- Rus Borisi
- Coordinates: 40°26′08″N 46°30′41″E﻿ / ﻿40.43556°N 46.51139°E
- Country: Azerbaijan
- District: Goranboy

Government

Area
- • Total: 4.7 km^{2} (1.8 sq mi)

Population (2009)
- • Total: ca. 500
- Time zone: UTC+4 (AZT)

= Rus Borisi =

Rus Borisi (Русские Борисы; Ռուս Պարիս) is a village and municipality in the Goranboy District of Azerbaijan.

== History ==
The village was founded in 1842, according to some sources or in 1893, according to others, by a group of Spiritual Christian Molokan settlers originally from central Russia. In 1932 a kolkhoz which functions to this day was established here, followed by the inclusion of the village in the Shahumian region. Historically the population was composed almost entirely of ethnic Russians and numbered over 2,000 people at its peak. In 1992, Rus Borisi happened to be in the thick of ethnic clashes between ethnic Armenians and Azeris, leading to a military operation and resulting in the mass exodus of the Armenians of Shahumian. The region itself was merged with the Goranboy region. Even though Rus Borisi, similarly to the Azeri villages of the region, remained unaffected by the military actions, the political and economic hardships forced a significant portion of the population of the village to leave for Russia. Beginning in 1994, the village was increasingly populated by ethnic Azeris, mainly internally displaced persons from Nagorno-Karabakh region.

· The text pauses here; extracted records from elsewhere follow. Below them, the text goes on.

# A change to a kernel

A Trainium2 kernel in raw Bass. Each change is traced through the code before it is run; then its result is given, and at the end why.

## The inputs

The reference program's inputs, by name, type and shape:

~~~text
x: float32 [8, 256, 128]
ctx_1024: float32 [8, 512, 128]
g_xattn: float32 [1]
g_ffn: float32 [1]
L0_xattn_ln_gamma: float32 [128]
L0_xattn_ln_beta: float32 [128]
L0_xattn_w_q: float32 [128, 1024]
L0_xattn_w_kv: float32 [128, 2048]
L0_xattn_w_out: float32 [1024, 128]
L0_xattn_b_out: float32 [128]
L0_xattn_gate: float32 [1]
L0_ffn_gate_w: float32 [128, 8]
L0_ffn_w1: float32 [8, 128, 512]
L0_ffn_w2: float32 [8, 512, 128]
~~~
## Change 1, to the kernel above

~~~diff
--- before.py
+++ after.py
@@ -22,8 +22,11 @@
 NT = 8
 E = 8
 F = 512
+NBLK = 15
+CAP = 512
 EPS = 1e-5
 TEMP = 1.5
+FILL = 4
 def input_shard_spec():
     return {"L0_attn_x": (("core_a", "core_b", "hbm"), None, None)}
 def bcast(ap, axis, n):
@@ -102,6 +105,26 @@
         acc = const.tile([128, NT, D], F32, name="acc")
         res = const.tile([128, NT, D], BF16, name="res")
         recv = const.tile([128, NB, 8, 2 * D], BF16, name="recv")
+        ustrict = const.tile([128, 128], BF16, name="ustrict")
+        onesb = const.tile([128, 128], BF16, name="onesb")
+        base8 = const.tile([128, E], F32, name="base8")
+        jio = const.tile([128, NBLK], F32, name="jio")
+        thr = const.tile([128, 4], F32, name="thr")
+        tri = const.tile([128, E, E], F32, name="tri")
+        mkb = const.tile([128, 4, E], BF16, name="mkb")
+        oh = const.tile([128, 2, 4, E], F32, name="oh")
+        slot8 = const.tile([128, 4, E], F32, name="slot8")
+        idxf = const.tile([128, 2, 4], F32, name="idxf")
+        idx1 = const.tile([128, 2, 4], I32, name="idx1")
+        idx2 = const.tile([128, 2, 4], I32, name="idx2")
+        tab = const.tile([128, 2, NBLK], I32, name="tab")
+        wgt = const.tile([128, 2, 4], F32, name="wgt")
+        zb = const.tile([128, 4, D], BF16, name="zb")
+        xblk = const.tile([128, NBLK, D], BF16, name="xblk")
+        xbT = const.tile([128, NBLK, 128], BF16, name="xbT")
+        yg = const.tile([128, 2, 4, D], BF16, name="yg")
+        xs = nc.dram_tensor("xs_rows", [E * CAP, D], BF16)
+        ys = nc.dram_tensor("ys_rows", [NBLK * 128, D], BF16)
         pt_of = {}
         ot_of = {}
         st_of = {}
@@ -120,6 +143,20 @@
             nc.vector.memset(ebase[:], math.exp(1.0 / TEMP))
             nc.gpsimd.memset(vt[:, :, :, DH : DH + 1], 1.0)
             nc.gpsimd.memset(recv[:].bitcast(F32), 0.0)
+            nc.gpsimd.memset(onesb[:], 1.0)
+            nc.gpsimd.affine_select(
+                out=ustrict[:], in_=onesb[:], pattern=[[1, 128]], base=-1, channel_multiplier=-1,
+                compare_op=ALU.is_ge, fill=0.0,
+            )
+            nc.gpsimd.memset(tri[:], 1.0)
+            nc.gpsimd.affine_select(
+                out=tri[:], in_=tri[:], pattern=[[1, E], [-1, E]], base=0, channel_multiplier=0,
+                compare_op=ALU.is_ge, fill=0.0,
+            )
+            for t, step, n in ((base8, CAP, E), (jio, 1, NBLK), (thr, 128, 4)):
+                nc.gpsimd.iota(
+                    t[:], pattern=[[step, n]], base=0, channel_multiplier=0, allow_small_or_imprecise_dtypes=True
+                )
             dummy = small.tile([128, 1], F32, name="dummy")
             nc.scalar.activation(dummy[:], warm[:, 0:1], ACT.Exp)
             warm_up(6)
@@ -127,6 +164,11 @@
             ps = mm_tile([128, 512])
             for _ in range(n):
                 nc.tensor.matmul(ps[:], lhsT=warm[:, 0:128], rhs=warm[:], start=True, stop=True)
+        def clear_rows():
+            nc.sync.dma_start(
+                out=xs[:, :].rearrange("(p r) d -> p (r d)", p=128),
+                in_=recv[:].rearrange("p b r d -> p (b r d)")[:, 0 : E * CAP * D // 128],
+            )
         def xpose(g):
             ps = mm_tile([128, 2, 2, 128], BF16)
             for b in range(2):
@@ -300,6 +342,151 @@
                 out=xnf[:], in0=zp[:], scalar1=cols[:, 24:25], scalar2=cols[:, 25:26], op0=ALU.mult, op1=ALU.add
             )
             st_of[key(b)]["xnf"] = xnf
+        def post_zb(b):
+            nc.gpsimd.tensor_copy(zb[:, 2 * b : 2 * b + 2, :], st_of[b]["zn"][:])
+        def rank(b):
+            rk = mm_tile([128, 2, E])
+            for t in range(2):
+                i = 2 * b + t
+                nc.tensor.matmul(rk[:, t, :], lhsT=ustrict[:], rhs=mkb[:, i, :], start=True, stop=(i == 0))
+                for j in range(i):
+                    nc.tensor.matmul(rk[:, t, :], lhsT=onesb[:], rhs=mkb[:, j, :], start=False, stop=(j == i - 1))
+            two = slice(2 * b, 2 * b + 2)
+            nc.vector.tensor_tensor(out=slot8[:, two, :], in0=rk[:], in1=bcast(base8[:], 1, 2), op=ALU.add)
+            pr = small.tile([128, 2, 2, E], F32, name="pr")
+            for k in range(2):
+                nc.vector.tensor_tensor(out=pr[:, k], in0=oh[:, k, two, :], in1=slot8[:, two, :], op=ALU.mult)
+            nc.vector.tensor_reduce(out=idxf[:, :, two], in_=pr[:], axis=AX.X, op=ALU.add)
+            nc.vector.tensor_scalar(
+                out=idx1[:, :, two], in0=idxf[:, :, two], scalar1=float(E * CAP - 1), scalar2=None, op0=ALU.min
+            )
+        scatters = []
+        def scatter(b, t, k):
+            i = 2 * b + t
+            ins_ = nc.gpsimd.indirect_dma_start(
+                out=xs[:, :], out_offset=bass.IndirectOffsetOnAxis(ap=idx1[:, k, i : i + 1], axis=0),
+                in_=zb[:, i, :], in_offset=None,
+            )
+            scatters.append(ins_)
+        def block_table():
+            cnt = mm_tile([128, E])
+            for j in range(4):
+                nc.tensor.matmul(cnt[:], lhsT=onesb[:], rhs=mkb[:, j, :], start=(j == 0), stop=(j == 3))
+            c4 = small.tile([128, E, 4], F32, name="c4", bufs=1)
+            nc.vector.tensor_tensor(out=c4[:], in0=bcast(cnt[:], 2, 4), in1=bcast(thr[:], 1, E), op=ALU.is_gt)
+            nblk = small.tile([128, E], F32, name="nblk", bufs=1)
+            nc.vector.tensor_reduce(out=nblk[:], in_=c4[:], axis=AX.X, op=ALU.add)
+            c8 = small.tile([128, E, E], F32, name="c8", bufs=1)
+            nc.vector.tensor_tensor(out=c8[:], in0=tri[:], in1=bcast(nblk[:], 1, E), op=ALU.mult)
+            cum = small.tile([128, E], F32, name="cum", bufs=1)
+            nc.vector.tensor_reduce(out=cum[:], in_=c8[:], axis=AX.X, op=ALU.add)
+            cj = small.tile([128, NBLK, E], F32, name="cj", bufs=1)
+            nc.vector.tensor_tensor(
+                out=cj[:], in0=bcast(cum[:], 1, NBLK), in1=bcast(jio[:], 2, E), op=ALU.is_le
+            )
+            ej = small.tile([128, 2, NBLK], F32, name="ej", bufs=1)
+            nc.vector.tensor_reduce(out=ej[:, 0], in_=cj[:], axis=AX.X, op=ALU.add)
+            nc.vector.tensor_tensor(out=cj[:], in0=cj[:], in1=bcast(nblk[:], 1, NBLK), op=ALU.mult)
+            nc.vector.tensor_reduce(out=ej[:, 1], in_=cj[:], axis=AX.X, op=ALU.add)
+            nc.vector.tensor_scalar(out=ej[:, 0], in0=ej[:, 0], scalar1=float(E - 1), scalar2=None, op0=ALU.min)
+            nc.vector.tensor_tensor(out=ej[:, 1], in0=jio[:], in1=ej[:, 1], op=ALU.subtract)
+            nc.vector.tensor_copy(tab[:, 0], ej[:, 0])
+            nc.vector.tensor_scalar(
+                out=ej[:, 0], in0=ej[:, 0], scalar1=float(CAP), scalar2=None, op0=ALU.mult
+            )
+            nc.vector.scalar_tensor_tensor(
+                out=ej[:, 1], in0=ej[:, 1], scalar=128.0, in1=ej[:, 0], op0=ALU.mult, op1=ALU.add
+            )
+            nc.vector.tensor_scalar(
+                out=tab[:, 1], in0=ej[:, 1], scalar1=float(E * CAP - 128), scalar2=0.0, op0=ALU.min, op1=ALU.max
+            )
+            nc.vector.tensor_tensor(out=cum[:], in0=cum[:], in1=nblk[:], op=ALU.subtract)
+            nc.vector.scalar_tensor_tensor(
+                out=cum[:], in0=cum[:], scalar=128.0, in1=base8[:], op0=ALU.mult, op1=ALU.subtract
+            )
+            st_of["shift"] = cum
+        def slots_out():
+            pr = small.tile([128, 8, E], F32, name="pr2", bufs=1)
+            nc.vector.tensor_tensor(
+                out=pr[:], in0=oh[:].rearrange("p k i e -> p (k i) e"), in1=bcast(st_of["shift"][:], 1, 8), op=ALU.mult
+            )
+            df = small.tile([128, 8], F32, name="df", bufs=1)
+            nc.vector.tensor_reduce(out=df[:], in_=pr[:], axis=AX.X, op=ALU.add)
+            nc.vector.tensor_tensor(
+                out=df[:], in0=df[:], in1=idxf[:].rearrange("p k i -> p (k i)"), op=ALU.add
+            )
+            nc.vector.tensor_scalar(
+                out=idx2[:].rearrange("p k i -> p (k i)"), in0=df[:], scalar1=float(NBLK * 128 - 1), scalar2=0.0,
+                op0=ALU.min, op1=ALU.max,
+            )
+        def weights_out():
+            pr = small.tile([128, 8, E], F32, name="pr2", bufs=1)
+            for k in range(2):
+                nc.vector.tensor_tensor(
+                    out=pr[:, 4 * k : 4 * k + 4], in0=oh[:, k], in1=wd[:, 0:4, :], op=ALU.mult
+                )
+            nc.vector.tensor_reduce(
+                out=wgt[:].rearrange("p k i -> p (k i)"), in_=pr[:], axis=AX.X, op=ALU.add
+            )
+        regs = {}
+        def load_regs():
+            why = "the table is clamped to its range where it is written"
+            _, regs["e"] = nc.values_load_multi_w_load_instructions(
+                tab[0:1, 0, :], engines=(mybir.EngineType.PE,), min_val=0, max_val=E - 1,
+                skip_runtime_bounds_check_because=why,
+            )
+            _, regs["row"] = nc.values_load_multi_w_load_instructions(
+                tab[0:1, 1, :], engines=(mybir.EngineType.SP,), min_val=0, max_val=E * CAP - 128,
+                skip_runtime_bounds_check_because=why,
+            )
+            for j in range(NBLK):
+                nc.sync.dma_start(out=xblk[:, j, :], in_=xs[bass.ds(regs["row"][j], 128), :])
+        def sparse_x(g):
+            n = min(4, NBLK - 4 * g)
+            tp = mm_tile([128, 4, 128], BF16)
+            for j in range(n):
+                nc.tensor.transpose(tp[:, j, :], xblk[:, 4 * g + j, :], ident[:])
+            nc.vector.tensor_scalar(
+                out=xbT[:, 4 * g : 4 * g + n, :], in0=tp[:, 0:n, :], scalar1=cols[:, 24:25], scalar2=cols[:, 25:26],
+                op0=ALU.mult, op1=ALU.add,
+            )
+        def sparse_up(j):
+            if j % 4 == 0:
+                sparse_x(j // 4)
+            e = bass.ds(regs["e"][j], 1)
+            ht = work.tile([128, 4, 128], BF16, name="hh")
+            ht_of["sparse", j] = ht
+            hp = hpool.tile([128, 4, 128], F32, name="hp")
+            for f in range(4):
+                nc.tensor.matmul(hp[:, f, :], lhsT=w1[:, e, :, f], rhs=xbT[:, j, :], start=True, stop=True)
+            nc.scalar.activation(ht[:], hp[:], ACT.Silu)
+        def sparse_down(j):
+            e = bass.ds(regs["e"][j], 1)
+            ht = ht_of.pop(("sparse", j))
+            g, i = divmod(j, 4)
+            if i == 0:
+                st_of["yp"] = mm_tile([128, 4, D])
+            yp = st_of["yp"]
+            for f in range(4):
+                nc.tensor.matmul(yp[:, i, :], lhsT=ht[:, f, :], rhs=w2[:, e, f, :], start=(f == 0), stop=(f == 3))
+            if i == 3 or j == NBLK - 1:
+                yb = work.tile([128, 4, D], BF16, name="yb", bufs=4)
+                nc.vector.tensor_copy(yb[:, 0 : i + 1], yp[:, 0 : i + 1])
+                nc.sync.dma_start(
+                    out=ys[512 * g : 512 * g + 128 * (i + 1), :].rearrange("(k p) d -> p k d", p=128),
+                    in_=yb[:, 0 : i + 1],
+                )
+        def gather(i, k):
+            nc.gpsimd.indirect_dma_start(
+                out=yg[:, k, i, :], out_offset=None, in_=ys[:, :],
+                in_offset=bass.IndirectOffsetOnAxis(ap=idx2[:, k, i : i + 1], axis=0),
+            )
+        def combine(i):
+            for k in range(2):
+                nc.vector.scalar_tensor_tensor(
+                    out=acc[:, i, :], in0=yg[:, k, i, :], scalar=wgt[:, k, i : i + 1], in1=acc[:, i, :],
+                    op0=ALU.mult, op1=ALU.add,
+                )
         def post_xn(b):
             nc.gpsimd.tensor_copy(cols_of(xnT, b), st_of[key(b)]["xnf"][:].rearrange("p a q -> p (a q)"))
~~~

As of 2006, according to the data provided by the executive power of the Goranboy region, the emigration of the ethnic Russian population was still in progress, and there were approximately 70 ethnic Russian families remaining in the village. In 2009, the population of Rus Borisi numbered about 500 persons, of whom only 83 were Russians, consisting mainly of middle-aged and elderly people.

The economy of the village is closely tied to the function of the Kalinin kolkhoz, considered a 'millionaire kolkhoz' back in the Soviet times. As of the late 1970s, it possessed 600 hectares of arable land, five poultry farms with 2,000 layers, a cattle farm of 300 milch cows and 800 head of young bulls and horses. In the 1990s the kolkhoz began functioning on a self-supporting basis, hence currently it only produces cabbage and potato. The village has an aid post and a secondary school with Russian as the language of instruction. The construction of the second Russian-language school intended for up to 180 pupils began in 2009.